(Collected data entries)

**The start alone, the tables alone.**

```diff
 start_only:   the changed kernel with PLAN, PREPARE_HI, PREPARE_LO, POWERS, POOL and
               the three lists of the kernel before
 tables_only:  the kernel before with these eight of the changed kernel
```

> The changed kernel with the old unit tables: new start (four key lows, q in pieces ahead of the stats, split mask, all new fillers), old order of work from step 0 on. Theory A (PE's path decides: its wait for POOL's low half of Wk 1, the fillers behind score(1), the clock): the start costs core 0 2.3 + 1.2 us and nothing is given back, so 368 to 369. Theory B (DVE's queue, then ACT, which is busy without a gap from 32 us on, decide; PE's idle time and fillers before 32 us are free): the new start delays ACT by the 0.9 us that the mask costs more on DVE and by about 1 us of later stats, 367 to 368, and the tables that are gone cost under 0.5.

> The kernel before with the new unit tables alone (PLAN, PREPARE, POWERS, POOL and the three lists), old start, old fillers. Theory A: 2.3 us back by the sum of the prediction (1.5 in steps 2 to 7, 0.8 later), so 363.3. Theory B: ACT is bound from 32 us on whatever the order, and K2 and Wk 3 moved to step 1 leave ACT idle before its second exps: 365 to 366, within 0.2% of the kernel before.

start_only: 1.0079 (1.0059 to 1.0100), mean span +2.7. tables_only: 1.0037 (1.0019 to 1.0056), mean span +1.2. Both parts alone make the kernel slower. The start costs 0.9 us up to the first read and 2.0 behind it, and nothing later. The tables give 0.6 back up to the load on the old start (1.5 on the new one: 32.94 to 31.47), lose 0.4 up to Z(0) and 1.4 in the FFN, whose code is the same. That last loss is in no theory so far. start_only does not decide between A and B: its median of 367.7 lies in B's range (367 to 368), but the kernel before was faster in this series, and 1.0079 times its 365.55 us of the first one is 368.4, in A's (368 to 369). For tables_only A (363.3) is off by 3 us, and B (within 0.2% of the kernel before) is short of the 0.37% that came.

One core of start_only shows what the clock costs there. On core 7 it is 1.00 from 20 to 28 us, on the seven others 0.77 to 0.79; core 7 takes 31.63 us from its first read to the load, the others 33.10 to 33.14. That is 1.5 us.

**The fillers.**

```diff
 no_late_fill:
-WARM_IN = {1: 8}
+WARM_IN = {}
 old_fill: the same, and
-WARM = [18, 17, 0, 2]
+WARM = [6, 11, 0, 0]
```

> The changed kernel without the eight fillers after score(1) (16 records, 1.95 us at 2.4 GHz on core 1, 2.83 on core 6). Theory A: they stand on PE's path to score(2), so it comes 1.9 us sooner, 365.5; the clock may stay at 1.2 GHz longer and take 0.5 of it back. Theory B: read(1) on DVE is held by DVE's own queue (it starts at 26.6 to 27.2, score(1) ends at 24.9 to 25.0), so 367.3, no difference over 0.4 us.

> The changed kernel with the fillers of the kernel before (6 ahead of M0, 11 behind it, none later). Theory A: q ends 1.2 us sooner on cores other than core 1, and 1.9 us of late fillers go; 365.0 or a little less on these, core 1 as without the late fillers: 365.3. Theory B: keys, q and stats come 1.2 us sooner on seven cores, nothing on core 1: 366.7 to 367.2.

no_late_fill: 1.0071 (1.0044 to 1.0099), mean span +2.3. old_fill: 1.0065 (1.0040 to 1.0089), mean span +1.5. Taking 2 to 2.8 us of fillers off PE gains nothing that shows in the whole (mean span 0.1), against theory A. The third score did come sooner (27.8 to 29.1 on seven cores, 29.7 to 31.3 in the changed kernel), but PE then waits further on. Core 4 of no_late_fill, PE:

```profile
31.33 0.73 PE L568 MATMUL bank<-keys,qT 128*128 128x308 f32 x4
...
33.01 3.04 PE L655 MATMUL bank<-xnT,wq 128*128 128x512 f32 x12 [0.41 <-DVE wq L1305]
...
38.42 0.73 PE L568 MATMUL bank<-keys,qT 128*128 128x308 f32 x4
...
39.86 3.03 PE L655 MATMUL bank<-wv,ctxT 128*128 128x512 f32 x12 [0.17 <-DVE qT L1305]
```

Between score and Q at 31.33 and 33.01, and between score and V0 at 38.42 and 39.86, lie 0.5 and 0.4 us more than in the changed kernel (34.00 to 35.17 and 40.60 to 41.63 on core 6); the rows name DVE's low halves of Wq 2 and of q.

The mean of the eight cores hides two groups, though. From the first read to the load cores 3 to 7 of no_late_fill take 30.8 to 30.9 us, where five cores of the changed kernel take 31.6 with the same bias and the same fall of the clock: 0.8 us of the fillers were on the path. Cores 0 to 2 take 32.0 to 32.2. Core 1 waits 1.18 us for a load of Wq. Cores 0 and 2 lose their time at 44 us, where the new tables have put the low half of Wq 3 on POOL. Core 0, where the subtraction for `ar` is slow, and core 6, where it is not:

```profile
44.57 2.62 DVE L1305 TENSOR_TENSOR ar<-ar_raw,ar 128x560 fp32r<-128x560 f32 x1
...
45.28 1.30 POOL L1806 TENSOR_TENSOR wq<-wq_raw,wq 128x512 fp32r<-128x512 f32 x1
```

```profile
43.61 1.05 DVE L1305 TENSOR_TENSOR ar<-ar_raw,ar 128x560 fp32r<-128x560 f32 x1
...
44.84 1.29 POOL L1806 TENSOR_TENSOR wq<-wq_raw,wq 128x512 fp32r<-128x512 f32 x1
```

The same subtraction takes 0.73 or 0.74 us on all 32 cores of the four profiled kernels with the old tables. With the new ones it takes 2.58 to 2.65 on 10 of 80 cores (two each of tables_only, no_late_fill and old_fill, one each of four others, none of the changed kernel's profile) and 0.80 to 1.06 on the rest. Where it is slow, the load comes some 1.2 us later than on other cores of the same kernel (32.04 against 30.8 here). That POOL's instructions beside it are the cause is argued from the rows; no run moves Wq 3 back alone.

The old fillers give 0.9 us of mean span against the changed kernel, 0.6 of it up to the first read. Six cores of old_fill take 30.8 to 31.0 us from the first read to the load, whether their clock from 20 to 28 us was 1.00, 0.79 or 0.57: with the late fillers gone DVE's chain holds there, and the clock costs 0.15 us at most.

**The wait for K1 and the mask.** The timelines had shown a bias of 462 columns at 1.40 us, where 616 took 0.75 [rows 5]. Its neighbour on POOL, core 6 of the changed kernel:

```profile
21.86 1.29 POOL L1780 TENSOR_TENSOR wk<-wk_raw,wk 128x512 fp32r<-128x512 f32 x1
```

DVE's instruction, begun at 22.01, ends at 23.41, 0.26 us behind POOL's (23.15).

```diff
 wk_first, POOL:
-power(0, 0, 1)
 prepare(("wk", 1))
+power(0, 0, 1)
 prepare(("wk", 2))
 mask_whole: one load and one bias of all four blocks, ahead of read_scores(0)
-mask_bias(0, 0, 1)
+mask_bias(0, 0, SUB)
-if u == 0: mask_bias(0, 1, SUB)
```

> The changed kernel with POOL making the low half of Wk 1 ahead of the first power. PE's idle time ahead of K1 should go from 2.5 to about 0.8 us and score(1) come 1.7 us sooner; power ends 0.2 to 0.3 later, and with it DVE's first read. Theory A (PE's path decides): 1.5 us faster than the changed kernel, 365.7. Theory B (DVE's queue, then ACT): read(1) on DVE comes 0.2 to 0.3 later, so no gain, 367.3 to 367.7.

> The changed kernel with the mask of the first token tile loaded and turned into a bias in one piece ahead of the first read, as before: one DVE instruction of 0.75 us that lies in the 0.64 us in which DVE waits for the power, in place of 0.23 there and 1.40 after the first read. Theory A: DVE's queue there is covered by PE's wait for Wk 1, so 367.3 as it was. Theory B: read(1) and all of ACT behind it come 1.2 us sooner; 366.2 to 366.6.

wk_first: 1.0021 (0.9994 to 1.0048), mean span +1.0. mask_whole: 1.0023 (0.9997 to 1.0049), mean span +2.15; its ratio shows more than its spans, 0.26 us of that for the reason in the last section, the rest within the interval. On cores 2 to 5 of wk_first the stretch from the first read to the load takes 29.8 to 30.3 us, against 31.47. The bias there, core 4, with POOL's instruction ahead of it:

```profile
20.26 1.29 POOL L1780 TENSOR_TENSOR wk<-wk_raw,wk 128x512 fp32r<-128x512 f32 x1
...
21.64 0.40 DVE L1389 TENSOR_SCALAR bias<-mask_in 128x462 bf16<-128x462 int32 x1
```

— REQUIREMENT —
The lines of the data, from the first through the one containing "cost under 0.5.", are to be transcribed exactly.

— RESPONSE AREA —
**The start alone, the tables alone.**

```diff
 start_only:   the changed kernel with PLAN, PREPARE_HI, PREPARE_LO, POWERS, POOL and
               the three lists of the kernel before
 tables_only:  the kernel before with these eight of the changed kernel
```

> The changed kernel with the old unit tables: new start (four key lows, q in pieces ahead of the stats, split mask, all new fillers), old order of work from step 0 on. Theory A (PE's path decides: its wait for POOL's low half of Wk 1, the fillers behind score(1), the clock): the start costs core 0 2.3 + 1.2 us and nothing is given back, so 368 to 369. Theory B (DVE's queue, then ACT, which is busy without a gap from 32 us on, decide; PE's idle time and fillers before 32 us are free): the new start delays ACT by the 0.9 us that the mask costs more on DVE and by about 1 us of later stats, 367 to 368, and the tables that are gone cost under 0.5.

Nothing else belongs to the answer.